Suppose $S=\{1,2,3,4,5,6,7,8\}$, and you are choosing $5$ of those, but $A=\{2,3\}$ and $B=\{4,5,6\}$ are mutually exclusive subsets (you can only have at most $1$ from each.)
In this example it so happens to be barely possible to satisfy the requirements. You must take exactly one of $\{2,3\}$ and one of ${4,5,6}$ and all of $C = \{1,7,8\}$ so there are $2\cdot 3 = 6$ ways.
If instead we needed to choose three items, then we have a branching tree of possibilities, depending on whether a mutually exclusive set is sampled from or not. We might take from neither $A$ nor $B$, from $A$, from $B$, or from both. All four cases must be examined.
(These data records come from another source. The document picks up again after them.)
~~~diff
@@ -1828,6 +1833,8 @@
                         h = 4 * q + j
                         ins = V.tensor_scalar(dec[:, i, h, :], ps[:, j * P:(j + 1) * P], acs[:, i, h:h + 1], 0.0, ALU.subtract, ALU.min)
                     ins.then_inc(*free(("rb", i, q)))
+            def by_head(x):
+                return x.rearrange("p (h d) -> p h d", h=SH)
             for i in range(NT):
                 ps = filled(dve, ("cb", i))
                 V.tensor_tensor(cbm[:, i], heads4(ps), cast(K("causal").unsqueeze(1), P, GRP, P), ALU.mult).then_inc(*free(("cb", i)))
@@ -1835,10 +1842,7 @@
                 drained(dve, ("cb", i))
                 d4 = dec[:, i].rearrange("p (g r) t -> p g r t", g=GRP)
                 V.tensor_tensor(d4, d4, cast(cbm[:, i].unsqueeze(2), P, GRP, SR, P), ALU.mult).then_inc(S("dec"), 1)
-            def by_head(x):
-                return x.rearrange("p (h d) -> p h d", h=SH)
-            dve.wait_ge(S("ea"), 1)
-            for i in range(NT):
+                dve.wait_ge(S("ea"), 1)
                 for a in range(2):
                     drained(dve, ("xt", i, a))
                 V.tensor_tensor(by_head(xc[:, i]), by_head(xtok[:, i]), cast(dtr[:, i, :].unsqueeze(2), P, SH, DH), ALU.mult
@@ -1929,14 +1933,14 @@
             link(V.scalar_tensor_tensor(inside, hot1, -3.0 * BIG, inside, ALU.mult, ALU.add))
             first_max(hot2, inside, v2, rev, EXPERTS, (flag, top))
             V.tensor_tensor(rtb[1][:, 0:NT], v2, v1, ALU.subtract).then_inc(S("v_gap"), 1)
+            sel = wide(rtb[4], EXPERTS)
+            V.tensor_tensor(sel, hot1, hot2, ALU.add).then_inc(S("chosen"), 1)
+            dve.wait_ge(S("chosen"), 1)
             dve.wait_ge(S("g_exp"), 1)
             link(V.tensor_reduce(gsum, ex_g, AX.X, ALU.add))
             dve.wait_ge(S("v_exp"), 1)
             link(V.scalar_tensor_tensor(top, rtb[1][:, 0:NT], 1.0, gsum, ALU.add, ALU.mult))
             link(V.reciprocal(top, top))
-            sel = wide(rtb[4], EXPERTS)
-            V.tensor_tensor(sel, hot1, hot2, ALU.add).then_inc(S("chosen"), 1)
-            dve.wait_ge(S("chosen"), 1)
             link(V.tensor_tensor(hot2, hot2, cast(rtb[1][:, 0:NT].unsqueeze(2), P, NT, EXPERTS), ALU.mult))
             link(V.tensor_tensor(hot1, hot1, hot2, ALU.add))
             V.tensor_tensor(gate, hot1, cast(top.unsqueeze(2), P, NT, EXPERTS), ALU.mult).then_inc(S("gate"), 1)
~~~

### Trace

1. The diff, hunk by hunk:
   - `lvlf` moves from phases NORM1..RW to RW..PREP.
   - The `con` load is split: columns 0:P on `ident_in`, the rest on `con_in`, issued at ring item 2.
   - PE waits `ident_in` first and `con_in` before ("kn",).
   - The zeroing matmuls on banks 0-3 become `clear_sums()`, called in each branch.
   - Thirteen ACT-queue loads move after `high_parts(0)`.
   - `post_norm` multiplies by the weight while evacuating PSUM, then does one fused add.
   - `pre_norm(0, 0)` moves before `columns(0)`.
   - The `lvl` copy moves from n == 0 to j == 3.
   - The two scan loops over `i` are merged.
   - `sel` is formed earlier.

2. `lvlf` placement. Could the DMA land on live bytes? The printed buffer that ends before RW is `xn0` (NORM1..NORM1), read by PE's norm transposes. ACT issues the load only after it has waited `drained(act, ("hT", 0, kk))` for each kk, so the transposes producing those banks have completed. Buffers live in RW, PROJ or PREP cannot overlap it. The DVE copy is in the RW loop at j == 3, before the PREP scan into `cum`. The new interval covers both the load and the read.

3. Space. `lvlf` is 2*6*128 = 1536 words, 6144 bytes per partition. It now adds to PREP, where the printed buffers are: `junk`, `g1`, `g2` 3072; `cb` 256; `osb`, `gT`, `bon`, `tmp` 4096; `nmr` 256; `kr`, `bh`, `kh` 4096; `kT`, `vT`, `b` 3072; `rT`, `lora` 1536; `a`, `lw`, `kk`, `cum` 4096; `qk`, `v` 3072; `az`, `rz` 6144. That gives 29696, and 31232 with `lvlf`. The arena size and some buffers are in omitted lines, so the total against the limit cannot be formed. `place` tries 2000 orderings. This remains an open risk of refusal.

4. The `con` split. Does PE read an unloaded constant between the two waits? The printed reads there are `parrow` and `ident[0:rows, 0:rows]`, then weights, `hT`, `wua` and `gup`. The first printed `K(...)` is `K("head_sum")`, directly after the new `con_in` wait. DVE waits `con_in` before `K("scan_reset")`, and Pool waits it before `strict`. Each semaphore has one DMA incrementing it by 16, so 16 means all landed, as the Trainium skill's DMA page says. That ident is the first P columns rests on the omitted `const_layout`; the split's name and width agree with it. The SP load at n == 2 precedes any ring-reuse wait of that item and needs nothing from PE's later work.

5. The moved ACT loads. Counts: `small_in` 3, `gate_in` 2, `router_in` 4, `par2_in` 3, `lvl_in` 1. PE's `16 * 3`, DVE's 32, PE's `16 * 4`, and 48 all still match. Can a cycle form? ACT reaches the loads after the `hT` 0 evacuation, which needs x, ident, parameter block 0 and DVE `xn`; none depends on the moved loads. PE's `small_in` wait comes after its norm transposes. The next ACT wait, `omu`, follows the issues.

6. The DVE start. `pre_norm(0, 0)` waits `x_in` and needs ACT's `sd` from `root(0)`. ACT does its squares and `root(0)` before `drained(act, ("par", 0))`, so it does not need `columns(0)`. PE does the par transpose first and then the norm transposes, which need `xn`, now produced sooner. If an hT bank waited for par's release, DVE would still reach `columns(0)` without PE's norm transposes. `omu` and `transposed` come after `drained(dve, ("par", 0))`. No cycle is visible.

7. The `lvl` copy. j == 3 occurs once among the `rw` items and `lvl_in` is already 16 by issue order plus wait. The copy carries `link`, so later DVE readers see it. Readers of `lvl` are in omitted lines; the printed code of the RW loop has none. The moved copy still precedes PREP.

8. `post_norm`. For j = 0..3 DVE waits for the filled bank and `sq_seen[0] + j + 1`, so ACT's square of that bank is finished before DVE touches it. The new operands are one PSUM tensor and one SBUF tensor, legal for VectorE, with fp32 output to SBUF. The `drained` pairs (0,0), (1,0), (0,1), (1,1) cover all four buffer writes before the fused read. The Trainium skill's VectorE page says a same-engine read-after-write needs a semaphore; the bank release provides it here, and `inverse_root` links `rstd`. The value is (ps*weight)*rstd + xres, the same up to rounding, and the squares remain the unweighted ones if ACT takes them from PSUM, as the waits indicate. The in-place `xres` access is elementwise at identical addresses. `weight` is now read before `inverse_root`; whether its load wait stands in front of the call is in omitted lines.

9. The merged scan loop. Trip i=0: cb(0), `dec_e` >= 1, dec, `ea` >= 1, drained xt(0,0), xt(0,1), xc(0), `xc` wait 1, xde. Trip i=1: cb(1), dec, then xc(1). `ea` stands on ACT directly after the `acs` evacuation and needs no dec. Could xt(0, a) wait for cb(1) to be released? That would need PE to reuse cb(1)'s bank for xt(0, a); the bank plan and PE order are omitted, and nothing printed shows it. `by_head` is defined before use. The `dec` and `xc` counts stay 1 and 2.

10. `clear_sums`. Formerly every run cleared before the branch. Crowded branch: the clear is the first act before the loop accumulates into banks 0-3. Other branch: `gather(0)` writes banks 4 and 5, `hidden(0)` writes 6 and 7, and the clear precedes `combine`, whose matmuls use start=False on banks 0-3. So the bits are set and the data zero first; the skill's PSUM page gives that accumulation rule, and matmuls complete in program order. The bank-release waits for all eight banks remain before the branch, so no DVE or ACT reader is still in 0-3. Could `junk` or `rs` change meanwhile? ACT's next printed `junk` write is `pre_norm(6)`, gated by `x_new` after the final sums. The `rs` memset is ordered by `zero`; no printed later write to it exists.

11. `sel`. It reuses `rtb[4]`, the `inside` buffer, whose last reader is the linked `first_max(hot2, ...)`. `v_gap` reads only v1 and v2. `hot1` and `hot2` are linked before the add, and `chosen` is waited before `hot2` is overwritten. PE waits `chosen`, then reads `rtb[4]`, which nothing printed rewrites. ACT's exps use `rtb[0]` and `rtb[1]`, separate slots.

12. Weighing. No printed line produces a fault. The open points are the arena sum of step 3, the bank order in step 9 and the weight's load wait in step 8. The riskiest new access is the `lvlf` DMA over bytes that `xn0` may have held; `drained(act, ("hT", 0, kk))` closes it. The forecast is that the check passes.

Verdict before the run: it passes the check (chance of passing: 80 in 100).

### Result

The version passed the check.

In the first case, there is only one choice: $\{1,7,8\}$
In the second, we choose $1$ from $A$, and two from $C$, for $6$ more ways.
In the third, we choose $1$ from $B$ and two from $C$, for $9$ ways.
In the fourth case, we choose $1$ from $A$ and one from $B$ and one from $C$, for $2\cdot 3 \cdot 3 = 18$ ways.
Altogether, that is $34$ ways.
There does not seem to be any easy formula for expressing this in general.